TGIM ACTION IDEA: When you are consistently aware of this you won’t be fooled into letting them apply their standards to your time. Set a SuperBowl standard. Value your time like a billionaire.

And the same base thinking applies to requests to --

Wait a minute. Similarly -- by SuperBowl standards -- waiting a minute should also yield $8 million, at least. But inconsiderate people or unavoidable incidents that make you wait seldom value your time at all. So realize waiting inevitably happens and become Buffett-like and apply billionaire thinking. 

TGIM ACTION IDEA: Allow for it. Don’t sit idly by while the seconds tick away (unless the “doing nothing” break is very valuable or invigorating for you). Be prepared for time-consuming “waits” with worthwhile time fillers. Today’s easily connected, digital world can keep you actively and gainfully engaged.

In a related vein, one minute-savvy way to reduce and maybe eliminate time-sucking low-return waits can be to –

● Shift time by the minute. If you want to be more aware of where your valuable minutes go, and want to raise awareness of others in the process, try thinking slightly off center.
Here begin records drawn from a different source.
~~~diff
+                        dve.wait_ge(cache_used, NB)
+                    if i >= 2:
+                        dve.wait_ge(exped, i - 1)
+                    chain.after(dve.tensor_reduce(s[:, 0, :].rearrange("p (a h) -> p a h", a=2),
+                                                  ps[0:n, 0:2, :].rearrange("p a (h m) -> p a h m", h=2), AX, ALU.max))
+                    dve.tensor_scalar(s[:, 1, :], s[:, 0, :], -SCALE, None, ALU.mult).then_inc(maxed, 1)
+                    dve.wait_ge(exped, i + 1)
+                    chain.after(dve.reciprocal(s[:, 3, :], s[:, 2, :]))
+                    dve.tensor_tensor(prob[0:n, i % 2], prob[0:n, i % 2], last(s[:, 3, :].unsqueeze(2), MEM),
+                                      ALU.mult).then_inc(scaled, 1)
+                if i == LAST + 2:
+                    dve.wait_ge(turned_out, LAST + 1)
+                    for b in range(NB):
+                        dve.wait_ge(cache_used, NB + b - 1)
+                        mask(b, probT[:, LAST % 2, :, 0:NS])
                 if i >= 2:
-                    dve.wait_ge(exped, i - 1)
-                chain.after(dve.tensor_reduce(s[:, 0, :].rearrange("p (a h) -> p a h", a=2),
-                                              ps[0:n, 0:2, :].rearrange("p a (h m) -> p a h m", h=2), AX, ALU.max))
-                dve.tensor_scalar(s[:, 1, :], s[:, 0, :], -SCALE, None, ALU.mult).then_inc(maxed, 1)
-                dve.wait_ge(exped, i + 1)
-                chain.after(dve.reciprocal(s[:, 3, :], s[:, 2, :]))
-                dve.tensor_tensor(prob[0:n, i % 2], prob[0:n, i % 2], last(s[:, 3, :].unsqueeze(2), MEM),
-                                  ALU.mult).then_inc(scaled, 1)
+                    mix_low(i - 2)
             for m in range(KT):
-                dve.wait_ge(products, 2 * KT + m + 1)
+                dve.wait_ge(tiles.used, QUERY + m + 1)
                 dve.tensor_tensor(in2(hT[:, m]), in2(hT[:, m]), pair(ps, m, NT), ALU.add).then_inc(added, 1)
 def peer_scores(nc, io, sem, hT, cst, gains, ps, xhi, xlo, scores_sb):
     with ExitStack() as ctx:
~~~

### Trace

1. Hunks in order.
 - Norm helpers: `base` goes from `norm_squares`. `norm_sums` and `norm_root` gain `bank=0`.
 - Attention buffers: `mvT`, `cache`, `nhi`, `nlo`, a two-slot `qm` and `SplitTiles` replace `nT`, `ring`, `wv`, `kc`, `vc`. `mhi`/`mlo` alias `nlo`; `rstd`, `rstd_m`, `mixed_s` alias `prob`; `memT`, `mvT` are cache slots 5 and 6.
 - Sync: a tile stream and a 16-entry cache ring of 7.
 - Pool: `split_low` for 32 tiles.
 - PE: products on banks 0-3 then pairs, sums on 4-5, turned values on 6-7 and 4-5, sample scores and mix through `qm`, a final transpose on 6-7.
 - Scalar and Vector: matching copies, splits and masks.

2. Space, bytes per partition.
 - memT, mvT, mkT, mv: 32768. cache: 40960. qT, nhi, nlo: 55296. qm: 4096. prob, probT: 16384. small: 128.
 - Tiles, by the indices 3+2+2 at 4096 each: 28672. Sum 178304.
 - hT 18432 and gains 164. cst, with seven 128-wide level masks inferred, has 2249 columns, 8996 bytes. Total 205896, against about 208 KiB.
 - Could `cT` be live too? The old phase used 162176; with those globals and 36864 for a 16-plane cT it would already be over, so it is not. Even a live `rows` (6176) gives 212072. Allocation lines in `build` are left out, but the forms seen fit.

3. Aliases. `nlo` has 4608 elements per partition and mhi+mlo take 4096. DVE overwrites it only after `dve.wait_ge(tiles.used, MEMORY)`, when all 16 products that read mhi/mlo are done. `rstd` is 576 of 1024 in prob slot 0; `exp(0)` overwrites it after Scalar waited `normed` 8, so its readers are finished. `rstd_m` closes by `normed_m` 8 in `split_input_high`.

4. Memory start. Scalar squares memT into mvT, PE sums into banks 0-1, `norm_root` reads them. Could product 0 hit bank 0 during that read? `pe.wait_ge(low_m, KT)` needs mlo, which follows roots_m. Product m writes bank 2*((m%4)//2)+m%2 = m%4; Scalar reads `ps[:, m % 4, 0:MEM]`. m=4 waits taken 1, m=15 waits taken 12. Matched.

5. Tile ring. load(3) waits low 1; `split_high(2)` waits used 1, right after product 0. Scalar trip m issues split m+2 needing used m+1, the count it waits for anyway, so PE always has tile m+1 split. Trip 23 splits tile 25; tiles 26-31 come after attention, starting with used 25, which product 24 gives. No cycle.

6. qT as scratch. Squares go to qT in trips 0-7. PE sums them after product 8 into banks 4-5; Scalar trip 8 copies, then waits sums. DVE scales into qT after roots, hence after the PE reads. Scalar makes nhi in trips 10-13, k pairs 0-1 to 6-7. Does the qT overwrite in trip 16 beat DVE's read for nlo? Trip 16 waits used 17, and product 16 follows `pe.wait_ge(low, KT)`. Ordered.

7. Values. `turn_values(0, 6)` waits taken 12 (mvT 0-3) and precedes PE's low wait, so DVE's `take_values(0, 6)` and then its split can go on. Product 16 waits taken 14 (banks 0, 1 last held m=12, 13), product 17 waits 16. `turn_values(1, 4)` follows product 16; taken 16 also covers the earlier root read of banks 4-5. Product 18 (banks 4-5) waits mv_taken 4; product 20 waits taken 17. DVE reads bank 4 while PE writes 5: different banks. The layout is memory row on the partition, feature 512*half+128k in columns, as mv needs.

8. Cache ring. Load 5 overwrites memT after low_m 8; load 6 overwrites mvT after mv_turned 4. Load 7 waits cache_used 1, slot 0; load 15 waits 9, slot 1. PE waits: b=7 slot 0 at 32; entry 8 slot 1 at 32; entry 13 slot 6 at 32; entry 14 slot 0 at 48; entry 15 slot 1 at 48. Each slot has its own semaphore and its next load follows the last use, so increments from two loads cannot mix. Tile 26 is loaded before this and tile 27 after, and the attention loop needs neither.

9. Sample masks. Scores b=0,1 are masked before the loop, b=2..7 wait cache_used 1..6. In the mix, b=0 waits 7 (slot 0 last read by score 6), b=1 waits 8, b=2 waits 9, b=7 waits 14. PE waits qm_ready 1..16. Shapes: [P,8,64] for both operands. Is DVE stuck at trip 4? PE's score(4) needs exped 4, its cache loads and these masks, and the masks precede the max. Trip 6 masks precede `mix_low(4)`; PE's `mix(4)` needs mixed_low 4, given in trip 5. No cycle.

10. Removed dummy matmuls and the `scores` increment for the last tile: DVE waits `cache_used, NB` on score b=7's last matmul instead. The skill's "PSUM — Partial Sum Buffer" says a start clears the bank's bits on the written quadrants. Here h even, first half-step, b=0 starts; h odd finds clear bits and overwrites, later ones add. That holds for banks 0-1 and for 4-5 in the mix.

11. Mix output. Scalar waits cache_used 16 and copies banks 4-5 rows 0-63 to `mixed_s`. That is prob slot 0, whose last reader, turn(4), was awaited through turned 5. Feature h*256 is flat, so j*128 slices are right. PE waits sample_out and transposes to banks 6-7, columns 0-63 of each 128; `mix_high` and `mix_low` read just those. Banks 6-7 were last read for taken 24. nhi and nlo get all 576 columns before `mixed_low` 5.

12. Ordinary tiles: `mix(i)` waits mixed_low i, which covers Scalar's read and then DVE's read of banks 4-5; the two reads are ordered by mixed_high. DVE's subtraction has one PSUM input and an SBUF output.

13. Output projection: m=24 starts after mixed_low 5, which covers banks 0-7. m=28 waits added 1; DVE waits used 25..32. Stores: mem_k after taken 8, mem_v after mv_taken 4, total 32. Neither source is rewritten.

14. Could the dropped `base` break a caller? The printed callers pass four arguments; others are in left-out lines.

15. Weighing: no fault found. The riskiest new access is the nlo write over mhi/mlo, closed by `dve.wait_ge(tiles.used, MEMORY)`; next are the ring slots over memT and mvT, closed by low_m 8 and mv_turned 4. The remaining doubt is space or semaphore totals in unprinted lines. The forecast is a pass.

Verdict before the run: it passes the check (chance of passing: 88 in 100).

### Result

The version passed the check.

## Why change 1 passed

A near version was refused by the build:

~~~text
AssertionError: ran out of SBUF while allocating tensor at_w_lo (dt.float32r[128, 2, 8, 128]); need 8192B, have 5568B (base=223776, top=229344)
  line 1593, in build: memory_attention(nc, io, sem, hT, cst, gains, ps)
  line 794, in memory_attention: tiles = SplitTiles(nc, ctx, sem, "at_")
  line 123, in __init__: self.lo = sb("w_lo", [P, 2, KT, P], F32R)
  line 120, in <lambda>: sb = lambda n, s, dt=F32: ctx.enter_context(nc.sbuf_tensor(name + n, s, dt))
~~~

TGIM ACTION IDEA: Schedule a meeting to begin at 9:05 and end at 9:20. That’s the same quarter hour gathering alluded to above but, with off-center timing, people intrinsically understand that you’ll begin at 9:05 precisely and bring things to a close at 9:20 because that’s precisely what you said.

Think, “Half a mo’…” That kinda Cockney Brit sounding expression suggests a momentary pause – let’s say no longer than a minute -- when you reconsider something potentially major that you’re about to undertake.

TGIM ACTION IDEA: Before you leap, count to 10 (or 30 or 60) and decide what NOT to do. One of the worst ways to waste your time is to very efficiently decide to do that which does not need to be done by you at all. Use “half a mo …” to sort the wheat from the chaff. Choose the path that leads to the dough (or bread).
 
Is time up? In the headline I asked for a minute of your valuable time and, even if you read this at the “High Level Executive” reading speed I would guesstimate TGIM readers are capable of achieving, I’ve exceeded my request. 

So here’s a wrap-up –

Q: Would you invest $4 million of your enterprise’s hard-gained treasure in a 30-second SuperBowl commercial?
A: Not without some pretty carefully projected and tracked ROI, I hope. 

TGIM Challenge: Although time is not actual money, act as if you are the Chief Financial Officer of your time. Be the strategic business manager rather than passive caretaker of the minutes in your day. Approach your clock with an eye toward producing the best outcomes with the prudent investment of even the most piddling time resources.

Until next time.

Geoff Steck
Chief Catalyst
Alexander Publishing & Marketing
8 Depot Square
Englewood, NJ 07631
201-569-5373
tgimguy@gmail.com

P.S. I recommend to you that you take care of the minutes; for the hours will take care of themselves. Lord Chesterfield (1694-1773) advised that, long before the idea of Super Bowl.